What is being asked: Filter the lines below, copying only those with the string "bcol".

Data excerpts:

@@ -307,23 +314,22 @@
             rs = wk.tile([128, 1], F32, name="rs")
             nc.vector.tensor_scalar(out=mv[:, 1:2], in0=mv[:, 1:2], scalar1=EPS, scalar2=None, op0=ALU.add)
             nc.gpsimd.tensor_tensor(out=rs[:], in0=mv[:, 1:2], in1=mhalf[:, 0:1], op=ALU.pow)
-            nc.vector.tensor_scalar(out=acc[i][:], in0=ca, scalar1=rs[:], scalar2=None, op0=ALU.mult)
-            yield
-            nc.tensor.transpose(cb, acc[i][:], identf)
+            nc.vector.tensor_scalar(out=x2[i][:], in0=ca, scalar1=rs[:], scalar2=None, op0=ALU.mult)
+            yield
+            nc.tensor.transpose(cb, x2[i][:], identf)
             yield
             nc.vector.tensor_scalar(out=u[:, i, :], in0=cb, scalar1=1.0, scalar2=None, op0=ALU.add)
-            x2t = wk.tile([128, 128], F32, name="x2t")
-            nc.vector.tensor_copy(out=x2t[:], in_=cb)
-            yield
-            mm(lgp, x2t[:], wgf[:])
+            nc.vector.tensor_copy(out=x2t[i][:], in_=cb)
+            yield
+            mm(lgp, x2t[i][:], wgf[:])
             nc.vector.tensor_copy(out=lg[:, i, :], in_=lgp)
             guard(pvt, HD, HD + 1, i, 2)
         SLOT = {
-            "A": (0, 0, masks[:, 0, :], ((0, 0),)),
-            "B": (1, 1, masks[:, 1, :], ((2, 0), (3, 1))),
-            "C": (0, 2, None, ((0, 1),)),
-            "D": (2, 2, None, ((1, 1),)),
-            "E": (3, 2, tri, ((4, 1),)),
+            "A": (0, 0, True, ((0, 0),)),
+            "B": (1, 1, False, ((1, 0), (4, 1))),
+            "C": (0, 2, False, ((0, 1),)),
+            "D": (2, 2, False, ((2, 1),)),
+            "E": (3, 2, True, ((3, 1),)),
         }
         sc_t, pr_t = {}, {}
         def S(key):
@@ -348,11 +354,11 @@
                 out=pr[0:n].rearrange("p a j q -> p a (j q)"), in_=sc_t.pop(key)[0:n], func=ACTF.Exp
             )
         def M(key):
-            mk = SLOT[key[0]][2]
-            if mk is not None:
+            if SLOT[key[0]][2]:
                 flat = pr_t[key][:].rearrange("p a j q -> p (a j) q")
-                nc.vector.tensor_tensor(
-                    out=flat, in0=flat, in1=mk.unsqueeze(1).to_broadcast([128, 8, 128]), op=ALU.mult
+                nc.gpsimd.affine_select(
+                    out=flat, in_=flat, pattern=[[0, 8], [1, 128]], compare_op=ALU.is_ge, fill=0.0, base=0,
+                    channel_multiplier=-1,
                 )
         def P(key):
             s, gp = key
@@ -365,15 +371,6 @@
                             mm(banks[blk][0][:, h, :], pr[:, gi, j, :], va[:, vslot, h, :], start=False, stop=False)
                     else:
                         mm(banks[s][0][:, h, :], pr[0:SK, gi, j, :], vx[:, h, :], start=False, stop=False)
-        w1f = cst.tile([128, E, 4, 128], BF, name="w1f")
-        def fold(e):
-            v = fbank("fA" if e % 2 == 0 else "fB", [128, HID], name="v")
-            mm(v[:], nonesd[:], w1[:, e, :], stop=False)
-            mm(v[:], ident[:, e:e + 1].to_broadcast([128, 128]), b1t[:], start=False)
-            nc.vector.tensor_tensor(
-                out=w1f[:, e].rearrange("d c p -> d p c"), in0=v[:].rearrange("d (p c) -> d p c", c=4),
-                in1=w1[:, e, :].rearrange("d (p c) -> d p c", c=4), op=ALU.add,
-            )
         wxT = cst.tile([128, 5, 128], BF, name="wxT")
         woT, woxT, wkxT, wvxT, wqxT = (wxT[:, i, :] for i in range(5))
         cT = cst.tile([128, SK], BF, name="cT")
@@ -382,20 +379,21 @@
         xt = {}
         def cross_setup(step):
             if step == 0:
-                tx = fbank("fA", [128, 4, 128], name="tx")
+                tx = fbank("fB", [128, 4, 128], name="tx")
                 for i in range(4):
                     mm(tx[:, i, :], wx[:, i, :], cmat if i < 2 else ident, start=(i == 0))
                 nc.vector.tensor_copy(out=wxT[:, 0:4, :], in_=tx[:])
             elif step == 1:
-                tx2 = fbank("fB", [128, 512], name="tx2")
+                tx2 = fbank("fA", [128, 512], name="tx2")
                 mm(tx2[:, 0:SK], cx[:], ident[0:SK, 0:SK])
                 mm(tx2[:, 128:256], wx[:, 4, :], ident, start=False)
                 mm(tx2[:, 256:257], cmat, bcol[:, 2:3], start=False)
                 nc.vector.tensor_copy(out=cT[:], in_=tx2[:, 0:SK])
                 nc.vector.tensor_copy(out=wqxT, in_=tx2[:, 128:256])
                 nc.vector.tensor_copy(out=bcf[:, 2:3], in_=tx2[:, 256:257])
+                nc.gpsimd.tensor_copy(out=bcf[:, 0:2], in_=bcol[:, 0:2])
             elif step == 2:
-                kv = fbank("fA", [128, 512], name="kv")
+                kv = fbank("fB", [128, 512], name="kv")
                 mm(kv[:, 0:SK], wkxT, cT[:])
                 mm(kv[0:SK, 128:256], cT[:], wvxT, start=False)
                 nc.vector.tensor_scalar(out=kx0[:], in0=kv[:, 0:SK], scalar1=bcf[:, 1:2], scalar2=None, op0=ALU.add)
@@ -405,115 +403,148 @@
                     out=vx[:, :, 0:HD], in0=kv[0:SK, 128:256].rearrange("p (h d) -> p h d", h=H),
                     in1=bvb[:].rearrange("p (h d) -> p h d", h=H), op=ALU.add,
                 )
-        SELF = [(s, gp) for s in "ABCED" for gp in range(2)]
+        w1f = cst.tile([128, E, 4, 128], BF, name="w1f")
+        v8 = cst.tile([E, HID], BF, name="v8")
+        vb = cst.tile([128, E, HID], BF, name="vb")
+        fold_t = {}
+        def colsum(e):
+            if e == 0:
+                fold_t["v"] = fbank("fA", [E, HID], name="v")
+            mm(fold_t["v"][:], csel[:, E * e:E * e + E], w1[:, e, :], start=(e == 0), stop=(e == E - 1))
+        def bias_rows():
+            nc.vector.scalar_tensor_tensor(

Reply:
                 mm(tx2[:, 256:257], cmat, bcol[:, 2:3], start=False)
+                nc.gpsimd.tensor_copy(out=bcf[:, 0:2], in_=bcol[:, 0:2])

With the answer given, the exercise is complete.